Davalı ile yargılama sürecinde feri müdahil vekilleri savunmalarında özetle: Davacının bu talebine karşı çıkarak davanın yasal zamanaşımı süresi içerisinde açılmadığı gibi davacı sigortacının tazminat ödediği sigortalının adına gönderilen malın bedelini satıcıya ödemediyse davacının maddi yönden zarar görmeyen sigortalıya ödediği lütuf tazminatını rücu konusu yapamayacağını, kaldı ki somut olayda olduğu gibi alıcısı emrine herhangi bir ihtirazı kayıt olmadan teslim edilen eşya üzerinde oluştuğu iddia edilen hasar için taşımanın tabi olduğu CMR Konvansiyonu hükümlerine göre usulünce hasar ihbarı yapılmadan ve hasarın taşıma suresi içinde oluştuğu kanıtlanmadan taşıyıcıya mesuliyet de yüklenemeyeceğini, mesul tutulabileceği durumlarda ise taşıyıcının sorumluluğunun davacı adına somut olayda eşyanın tesliminden 21 gün sonra hasar tespiti yapan eksperin raporuna göre değil Konvansiyon hükümlerine göre belirlenmesi gerekeceğini, %10 ilave teminat yüzünden ödenen kar marjı mahiyetindeki ek tazminattan ise zaten davalının sorumlu tutulamayacağını, davacının dava tarihinden önce davalıyı yazılı bir ihbarla temerrüde düşürmediğinden dava tarihi yerine sigortalısına ödeme yaptığı tarihten itibaren, üstelik Konvansiyonda öngörülen %5 oranını da yok sayıp taşıyıcıdan avans faizi de talep edemeyeceğini ileri sürerek davanın reddini talep ettikleri anlaşılmıştır.

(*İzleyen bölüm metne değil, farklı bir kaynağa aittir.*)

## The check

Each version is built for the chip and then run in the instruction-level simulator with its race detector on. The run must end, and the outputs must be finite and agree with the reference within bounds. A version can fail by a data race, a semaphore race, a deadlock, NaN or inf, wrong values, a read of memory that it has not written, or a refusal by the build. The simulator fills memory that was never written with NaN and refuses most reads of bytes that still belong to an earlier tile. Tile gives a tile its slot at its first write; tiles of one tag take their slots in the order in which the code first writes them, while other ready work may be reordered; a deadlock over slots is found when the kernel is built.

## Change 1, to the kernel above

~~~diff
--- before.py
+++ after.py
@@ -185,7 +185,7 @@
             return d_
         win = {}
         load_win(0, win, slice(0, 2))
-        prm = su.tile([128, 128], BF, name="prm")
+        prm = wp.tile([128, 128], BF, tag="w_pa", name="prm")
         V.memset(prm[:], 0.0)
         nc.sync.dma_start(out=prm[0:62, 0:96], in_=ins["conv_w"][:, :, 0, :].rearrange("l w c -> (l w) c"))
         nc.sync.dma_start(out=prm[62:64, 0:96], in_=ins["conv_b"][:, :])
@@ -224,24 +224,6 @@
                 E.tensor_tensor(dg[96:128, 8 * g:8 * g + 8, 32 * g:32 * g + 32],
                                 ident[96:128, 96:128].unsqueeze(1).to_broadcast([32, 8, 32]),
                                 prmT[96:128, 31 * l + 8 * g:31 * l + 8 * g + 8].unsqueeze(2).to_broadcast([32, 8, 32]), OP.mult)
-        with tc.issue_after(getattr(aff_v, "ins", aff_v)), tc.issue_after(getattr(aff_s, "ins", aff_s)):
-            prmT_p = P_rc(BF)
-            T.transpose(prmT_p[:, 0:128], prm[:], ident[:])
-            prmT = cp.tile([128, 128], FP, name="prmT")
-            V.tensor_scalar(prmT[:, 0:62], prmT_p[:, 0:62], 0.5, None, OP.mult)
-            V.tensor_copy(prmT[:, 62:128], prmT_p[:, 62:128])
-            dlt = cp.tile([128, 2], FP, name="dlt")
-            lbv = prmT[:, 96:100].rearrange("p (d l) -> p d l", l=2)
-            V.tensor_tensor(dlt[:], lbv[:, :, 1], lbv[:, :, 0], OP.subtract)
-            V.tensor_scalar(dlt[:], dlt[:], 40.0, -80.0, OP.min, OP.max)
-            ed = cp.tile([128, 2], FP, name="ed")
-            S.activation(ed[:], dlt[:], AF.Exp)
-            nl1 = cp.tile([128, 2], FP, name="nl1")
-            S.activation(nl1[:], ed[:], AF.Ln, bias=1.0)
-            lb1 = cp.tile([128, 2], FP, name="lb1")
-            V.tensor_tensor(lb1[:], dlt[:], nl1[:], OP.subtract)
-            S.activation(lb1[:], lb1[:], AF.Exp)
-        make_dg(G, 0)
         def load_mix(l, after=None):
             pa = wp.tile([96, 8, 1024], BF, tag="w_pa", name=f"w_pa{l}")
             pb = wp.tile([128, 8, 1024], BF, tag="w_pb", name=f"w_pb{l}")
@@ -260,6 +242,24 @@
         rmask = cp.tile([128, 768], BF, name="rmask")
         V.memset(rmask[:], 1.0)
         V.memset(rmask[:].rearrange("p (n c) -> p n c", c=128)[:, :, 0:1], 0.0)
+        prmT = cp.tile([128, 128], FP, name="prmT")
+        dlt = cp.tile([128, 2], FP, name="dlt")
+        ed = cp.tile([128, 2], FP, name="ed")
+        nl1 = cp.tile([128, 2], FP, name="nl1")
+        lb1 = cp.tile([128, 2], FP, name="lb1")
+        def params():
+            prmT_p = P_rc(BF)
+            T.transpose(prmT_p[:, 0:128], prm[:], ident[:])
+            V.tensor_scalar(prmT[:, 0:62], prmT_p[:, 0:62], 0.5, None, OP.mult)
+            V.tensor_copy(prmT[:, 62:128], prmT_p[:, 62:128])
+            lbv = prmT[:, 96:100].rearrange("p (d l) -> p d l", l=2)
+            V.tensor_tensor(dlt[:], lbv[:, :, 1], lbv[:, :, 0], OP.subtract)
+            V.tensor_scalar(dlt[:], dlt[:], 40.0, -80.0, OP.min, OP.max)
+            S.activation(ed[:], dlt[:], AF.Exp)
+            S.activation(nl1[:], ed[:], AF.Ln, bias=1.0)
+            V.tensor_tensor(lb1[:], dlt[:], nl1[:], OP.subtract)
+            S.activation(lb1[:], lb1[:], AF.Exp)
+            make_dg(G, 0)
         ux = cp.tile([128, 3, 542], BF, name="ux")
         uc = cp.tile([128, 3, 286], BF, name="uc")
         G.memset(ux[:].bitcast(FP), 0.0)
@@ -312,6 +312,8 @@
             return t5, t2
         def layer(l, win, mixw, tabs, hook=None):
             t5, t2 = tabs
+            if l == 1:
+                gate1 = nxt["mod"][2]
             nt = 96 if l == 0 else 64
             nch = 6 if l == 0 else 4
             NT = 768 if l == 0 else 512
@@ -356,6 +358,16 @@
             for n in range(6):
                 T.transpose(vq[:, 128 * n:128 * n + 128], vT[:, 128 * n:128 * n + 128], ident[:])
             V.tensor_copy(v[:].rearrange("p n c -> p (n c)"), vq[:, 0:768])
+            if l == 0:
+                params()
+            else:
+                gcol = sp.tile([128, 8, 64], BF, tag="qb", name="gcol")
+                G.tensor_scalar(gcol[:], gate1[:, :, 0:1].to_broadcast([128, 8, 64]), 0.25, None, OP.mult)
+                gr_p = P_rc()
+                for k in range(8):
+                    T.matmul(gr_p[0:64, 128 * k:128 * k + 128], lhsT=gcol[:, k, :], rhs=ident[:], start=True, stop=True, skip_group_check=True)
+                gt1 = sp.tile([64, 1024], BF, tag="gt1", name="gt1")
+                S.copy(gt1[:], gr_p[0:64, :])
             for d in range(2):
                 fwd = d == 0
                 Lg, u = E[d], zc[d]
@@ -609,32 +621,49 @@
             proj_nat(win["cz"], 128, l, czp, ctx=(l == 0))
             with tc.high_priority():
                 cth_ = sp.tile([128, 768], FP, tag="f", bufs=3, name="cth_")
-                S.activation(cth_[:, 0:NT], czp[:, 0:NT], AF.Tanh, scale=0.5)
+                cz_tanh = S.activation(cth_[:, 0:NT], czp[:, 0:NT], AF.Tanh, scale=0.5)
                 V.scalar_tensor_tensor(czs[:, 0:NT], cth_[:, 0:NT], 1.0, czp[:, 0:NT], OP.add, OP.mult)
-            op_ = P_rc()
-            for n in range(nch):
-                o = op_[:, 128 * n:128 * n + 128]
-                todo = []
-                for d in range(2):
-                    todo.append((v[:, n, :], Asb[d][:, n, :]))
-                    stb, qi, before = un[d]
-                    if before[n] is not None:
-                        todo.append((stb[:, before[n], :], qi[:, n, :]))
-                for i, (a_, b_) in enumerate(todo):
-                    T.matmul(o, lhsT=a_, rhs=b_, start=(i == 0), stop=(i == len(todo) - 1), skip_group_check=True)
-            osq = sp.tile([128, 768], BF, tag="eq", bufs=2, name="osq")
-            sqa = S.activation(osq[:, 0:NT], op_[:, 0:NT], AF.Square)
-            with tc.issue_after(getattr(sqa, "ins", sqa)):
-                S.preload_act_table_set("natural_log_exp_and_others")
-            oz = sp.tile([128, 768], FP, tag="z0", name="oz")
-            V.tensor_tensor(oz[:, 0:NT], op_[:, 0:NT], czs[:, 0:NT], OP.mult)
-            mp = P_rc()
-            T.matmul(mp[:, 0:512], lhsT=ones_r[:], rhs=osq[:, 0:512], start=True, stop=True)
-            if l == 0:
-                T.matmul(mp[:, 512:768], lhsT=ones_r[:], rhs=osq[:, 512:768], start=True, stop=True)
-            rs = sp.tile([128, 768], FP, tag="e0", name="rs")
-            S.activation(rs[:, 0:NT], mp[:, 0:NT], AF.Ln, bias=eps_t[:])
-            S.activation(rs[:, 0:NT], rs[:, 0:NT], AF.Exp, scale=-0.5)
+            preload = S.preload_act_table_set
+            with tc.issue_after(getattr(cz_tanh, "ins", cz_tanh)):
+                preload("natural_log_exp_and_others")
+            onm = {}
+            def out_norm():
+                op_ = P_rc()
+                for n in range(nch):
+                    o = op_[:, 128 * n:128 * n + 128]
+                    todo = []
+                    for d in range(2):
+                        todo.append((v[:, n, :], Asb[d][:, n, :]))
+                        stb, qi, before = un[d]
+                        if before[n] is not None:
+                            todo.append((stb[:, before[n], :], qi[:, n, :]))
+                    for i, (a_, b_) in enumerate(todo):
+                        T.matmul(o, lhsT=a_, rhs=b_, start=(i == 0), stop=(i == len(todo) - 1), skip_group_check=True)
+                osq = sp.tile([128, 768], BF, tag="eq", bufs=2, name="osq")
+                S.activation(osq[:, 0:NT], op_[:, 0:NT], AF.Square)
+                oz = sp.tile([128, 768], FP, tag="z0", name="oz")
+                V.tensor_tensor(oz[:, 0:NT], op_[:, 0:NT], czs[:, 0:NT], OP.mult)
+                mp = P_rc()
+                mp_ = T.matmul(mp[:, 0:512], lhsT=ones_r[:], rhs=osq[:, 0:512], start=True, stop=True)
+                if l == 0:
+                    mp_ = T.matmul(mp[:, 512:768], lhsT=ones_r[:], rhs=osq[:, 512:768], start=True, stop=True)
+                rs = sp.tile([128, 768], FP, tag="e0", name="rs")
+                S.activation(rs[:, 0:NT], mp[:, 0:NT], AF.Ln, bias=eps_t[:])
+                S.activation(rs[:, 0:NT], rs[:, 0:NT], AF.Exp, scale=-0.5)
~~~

İNCELEME ve GEREKÇE : Dava, hukuki niteliği itibari ile davacının dava dışı sigortalısına ödediğini ileri sürdüğü hasar tazminatına halefiyet veya temlik hükümleri gereğince davalı taşıyıcıdan rücuen tahsili istemine ilişkindir. Mahkememizce ——- E sayılı karar numarası ile 18.02.2016 tarihinde ‘ Yöntemine uygun duruşma açılmış taraf kanıtları toplanmıştır. Uyuşmazlık noktaları resen belirlenerek bilirkişi raporu alınıp sonuca gidilmiştir.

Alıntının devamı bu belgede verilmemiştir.